I thank the committee for inviting me to speak about the draft order, which the Scottish ministers have laid for Parliament’s approval.
Thank you, minister. I note that we have been joined by Annalee Murphy, solicitor, from the Scottish Government.
Do you believe that the apparent requirement to publish such information deters certain individuals from coming forward? Are there any examples of that happening?
I am not aware of any, but the legal team might be.
We are not aware of any examples of people who have been deterred by the legislation in the way you suggest. In fact, there has been quite a large response to registration; we have already received 200 applications in which this information has been submitted.

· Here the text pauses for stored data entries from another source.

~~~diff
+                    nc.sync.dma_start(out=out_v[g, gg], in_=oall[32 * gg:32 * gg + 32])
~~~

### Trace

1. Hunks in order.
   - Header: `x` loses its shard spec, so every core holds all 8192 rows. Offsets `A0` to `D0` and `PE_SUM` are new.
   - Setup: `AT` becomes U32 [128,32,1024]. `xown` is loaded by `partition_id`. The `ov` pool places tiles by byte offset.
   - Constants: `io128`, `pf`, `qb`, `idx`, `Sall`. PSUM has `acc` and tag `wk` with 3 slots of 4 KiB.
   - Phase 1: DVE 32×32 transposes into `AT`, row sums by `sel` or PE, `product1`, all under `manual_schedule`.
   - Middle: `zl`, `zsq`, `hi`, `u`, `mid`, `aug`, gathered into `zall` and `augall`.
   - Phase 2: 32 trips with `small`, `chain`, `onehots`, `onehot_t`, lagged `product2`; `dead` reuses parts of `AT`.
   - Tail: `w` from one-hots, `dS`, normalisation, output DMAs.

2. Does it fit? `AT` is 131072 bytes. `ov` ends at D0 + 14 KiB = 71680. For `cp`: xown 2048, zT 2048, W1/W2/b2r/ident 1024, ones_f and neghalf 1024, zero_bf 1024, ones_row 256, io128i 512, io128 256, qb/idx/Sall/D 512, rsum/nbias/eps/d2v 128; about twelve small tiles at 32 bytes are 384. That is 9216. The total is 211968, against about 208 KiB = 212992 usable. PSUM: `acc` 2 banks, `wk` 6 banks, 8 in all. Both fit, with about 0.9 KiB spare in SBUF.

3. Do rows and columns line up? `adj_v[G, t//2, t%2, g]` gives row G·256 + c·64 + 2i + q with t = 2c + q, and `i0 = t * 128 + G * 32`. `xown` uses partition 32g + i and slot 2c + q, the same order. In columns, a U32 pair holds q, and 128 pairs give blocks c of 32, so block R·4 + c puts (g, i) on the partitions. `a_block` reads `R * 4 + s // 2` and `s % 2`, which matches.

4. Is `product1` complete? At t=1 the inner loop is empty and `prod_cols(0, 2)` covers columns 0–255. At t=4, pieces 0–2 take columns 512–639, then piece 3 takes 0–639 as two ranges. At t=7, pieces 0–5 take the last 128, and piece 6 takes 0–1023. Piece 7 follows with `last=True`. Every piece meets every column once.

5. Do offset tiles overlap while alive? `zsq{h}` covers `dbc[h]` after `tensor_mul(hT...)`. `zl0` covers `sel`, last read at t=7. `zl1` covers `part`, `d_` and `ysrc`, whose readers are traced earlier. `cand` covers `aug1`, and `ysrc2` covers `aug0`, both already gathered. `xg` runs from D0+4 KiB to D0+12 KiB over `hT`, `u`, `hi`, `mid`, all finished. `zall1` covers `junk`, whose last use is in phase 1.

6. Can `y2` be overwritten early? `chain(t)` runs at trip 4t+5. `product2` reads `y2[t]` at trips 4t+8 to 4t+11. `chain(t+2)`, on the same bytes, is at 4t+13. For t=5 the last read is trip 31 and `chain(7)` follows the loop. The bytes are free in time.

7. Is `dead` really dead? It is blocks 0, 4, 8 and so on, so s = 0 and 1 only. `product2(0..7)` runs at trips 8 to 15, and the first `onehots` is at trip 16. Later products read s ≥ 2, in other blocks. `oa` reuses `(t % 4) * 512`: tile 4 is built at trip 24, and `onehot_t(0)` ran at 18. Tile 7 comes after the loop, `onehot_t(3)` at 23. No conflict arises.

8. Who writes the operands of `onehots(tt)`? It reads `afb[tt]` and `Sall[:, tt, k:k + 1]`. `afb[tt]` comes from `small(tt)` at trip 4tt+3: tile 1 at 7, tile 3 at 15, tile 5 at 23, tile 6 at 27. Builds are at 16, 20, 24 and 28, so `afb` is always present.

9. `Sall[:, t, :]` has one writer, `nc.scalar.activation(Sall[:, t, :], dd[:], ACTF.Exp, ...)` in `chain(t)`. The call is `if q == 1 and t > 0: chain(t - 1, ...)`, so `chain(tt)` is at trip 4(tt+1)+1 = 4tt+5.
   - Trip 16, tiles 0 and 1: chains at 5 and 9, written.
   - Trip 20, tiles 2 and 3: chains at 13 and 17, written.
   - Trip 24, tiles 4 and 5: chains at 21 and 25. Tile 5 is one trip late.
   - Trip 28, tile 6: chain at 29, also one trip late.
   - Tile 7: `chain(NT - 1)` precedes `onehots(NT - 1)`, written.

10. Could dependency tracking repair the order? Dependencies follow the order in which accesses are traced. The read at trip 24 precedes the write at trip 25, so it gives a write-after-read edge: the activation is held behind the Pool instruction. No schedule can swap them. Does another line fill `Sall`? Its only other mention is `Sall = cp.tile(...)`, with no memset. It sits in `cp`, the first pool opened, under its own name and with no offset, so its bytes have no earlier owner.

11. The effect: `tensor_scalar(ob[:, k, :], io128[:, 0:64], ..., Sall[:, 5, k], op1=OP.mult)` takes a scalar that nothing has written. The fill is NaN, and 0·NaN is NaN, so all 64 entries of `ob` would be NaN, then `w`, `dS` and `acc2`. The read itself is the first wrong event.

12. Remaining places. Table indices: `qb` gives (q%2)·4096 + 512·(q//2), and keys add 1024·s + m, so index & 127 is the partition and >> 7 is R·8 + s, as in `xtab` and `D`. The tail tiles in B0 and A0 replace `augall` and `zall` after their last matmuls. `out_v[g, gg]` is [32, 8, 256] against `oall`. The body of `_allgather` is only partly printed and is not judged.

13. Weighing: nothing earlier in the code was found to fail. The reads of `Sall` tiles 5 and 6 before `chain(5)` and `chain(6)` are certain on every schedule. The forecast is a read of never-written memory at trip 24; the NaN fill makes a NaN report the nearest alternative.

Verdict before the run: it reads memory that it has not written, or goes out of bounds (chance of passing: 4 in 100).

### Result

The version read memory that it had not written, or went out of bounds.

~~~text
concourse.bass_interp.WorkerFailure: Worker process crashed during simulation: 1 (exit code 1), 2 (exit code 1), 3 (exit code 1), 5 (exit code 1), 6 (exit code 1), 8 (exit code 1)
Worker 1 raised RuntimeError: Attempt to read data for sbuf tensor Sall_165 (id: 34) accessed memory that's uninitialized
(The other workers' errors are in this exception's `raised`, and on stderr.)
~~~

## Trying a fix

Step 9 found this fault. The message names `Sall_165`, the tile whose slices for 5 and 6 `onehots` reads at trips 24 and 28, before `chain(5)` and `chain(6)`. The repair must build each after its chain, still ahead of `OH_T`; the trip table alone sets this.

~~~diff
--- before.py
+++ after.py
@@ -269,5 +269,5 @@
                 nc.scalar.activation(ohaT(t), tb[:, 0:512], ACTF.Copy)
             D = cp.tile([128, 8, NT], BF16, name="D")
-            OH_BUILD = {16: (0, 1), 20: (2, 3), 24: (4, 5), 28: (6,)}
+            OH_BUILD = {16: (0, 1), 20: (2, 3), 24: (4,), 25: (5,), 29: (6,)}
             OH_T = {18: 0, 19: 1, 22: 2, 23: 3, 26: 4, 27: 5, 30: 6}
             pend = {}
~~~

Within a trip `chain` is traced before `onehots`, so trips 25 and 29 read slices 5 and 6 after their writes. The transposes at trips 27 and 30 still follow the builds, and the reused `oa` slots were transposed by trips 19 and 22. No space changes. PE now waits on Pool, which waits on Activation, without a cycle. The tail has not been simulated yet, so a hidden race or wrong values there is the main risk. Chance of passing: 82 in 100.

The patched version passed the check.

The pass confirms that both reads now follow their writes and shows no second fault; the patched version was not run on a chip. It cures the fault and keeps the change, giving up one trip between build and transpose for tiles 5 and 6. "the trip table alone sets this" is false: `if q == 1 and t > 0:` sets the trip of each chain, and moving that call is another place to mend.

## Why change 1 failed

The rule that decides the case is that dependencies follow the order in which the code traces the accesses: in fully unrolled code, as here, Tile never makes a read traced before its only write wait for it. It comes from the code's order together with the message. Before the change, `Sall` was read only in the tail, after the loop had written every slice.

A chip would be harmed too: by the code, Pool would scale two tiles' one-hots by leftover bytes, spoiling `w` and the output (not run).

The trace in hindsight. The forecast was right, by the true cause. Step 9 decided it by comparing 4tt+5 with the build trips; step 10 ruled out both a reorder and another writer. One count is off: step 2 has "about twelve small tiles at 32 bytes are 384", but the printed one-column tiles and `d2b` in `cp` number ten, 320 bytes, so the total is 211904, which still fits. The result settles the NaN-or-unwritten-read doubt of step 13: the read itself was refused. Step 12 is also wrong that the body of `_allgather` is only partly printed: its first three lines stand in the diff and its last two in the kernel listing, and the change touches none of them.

Is it safe to assume, though, that if the loophole had not been closed, it would have been a deterrent in the longer term?
It might well have been.
I find it a little odd that people with a number of convictions are seeking to be registered as property factors. How common is that?
At this stage, we do not know how many applicants will come forward and declare convictions. We have received one application containing a self-declaration of past convictions, but we need to make a judgment on how old they are and what they were for.
I understand that the Rehabilitation of Offenders Act 1974 applies to those who have convictions, which means that, if those convictions are past a particular time limit, they will not need to be declared. I would have thought current convictions to be relevant information.
Such information might be relevant to ministers in making a judgment and taking a decision, but it is not relevant to the public.
Although I entirely understand your point about full disclosure of personal information and why that should not be put into the public domain, what about new information coming to light that will not be placed on the register? Under section 3(2) of the 2011 act, information need only be provided at the time of application to the register and need not be updated, even if additional convictions and contraventions come to light, until the next date of application. Can you or the legal team give us the rationale behind that decision?
That provision is in the act, which was passed by Parliament and which, as you will be aware, emanated from a member’s bill. The act makes it clear that only certain information will be updated as set out in section 7, which means that the conviction and contravention information in the application will be a snapshot in time. If the property factor wants to continue to operate, they will need to reregister and reapply after three years. The fact that such information is simply a snapshot in time is another reason for not including it in the register; under the Rehabilitation of Offenders Act 1974, it could become inaccurate in that three-year period if, for example, a conviction becomes spent.
As members have no more questions, we move to the formal debate on the SSI. I invite the minister to move motion S4M-04090.
I thank the minister and her officials for their attendance and suspend briefly for a changeover of witnesses.